Let $s=\sigma+it$ the complex variable, after I read the statement of an equivalence to an unsolved problem involving the Riemann Zeta function, and since I would like to know more facts from comparisons between $\zeta(s)$ and simple functions I thought this
Question. Evaluate $$\int_{\frac{1}{2}-i\infty}^{\frac{1}{2}+i\infty}\frac{\log (\left| \cos(s)\right|)}{ \left| s \right|^2}dt.$$
That is, in our integrand $\log (\left| \cos(s)\right|$ is the natural logarithm of the modulus of the complex cosine $\cos(s)=\cos(\sigma+it)$, and in the denominator $\left| s \right|^2=\left| \sigma+it \right|^2$, from the notation of our complex variable.

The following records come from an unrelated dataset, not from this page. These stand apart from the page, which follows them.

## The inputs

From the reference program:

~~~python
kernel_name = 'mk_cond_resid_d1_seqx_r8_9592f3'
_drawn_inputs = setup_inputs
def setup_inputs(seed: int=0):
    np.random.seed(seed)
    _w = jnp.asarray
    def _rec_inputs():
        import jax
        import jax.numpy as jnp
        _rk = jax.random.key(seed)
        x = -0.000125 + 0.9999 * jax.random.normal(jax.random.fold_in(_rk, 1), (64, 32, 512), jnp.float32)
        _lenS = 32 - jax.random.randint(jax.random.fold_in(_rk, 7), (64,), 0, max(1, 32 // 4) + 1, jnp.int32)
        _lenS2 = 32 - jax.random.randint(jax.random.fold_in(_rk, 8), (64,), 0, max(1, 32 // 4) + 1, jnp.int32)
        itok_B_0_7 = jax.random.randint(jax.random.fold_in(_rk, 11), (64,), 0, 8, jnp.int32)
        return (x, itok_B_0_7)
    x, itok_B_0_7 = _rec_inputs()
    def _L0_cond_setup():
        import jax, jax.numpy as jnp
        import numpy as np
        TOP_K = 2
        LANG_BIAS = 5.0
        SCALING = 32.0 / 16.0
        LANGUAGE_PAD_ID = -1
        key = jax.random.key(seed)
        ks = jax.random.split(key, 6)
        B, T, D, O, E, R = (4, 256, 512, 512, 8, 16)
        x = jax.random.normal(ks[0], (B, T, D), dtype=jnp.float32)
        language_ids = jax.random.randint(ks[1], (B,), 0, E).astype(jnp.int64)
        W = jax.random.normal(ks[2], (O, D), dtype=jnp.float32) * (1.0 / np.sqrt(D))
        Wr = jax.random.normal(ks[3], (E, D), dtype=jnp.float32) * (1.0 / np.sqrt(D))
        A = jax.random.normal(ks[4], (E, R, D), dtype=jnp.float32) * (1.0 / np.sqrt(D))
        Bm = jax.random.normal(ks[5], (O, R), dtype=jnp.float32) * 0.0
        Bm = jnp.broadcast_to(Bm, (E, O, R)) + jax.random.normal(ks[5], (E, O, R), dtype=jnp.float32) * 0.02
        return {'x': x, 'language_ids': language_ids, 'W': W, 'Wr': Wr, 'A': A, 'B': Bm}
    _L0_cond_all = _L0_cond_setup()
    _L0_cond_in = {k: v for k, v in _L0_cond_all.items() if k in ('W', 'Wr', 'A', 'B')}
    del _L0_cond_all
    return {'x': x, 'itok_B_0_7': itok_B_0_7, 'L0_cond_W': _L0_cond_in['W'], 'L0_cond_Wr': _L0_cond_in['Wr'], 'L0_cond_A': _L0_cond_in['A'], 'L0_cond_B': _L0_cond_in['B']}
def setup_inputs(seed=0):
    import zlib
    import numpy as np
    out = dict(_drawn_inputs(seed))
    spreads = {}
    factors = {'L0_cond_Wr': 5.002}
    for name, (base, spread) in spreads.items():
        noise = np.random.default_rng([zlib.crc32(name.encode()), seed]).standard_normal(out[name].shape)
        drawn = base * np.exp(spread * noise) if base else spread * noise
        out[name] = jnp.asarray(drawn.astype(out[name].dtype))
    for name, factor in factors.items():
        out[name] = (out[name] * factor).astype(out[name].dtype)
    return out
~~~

I don't know how start to study this. Is well-possed (does converge)? I know easy facts like to calculate the modulus of our cosine. Can you get an approximation or get the exact value of this integral? Many thanks.
Look at the integral
$$\int_{1/2-i T}^{1/2+i T} dt \frac{\log{(|\cos{(1/2+i t)}|)}}{1/4+t^2} $$
$$\cos{(1/2+i t)} = \cos{(1/2)} \cosh{t} - i \sin{(1/2)} \sinh{t}$$ $$|\cos{(1/2+i t)}|^2 = \cos^2{(1/2)} \cosh^2{t} + \sin^2{(1/2)} \sinh^2{t} $$
$$\log{(|\cos{(1/2+i t)}|)} = \frac12 \log{(\cos^2{(1/2)} \cosh^2{t} + \sin^2{(1/2)} \sinh^2{t} )} $$
As $T \to \infty$, each of the cosh and sinh terms look like $\frac14 e^{2 t}$, so the log becomes a linear term in $t$. Thus, the integral diverges logarithmically.